Cruise ship capacity could be cut by more than a third

Benjamin Parker
Bahamas Paradise Cruise Line's Grand Celebration will be back sailing in July
Bahamas Paradise Cruise Line's Grand Celebration will be back sailing in July

Strict hygiene measures are being considered by one cruise line, alongside social distancing rules and temperature checks

Passengers should expect a lot more space on board when cruising resumes if ships follow the advice of one line and chop more than a third of capacity.

Bahamas Paradise Cruise Line said it intends to limit the number of cabins by closing two passenger decks – which will leave capacity 40 per cent lower than normal.

Cruise holidays are paused across the world as the industry grapples with the coronavirus outbreak.

Bahamas Paradise is one of the first lines to give a clear summary on how post-pandemic sailing will look, and how the experience is likely to change for travellers.

As well as lowering capacity, health and safety measures will include the disinfection of luggage before loading, pre-boarding temperature checks for passengers, fogging cleans of vacant cabins and strict social distancing protocols.

“As things begin to return to normal after months of quarantine, we can all use a quick getaway.
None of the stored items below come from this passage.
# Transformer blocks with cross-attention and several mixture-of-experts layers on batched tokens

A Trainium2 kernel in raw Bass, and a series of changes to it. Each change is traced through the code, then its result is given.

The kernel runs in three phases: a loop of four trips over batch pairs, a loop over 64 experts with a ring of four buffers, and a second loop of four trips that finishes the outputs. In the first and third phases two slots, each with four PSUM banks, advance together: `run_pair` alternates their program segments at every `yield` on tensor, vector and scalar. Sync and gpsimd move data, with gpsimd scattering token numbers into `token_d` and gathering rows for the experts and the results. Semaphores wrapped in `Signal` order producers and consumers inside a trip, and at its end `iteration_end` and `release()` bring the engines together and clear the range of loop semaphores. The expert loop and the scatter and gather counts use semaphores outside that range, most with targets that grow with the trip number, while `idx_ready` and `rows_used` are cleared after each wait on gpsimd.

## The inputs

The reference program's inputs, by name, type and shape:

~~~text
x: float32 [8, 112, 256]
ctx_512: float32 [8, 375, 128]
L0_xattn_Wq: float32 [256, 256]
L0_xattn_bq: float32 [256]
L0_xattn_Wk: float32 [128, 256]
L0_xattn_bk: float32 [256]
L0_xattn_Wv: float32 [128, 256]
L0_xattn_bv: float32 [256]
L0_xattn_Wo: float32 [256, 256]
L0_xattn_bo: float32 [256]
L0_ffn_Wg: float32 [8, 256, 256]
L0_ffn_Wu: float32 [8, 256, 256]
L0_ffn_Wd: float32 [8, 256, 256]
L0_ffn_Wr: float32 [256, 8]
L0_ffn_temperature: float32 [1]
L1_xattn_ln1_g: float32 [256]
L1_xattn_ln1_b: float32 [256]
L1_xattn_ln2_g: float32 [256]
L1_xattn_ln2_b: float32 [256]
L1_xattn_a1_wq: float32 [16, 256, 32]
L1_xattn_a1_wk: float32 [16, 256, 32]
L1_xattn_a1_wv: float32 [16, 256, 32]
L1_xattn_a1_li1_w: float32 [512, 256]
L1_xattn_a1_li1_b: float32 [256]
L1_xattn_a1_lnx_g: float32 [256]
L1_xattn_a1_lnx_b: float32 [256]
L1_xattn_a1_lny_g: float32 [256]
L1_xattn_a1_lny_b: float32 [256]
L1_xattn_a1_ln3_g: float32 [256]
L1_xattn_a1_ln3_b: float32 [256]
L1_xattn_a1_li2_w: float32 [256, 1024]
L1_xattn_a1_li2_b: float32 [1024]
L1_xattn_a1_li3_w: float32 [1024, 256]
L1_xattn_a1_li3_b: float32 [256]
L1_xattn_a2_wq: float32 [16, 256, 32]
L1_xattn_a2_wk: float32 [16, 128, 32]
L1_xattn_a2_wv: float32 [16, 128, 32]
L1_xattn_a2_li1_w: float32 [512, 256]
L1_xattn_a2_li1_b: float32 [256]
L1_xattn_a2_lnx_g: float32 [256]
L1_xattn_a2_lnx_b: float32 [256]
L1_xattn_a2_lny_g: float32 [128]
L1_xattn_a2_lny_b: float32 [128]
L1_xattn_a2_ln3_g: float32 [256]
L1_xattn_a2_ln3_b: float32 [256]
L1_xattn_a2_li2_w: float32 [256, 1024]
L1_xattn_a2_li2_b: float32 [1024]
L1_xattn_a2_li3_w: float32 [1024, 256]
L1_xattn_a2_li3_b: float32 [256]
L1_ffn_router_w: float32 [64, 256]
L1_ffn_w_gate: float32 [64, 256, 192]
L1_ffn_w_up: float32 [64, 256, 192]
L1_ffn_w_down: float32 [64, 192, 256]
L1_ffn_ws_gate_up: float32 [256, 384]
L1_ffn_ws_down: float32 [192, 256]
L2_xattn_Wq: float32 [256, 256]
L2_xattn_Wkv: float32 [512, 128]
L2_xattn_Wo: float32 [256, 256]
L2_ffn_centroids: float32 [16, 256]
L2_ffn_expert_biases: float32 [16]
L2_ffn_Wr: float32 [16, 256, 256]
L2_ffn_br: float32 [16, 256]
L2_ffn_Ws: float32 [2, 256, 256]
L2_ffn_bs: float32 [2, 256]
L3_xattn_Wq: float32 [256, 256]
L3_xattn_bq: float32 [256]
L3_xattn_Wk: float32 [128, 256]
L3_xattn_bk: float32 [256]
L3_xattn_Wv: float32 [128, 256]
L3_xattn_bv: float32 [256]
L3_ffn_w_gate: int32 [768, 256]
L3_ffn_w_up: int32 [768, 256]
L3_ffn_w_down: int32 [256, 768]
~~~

When we return, our on board experience may look a little different to our guests,” said Oneil Khosa, CEO of Bahamas Paradise Cruise Line.

“The wellness of our passengers and crew members remains our top priority and, as such, passengers can expect enhanced sanitisation procedures from embarkation to disembarkation so that they can enjoy a relaxing, safe, stress-free getaway.”

As expected, self-service buffets have been removed, with all food and drink served by crew members who will wear face masks, gloves, hats and aprons.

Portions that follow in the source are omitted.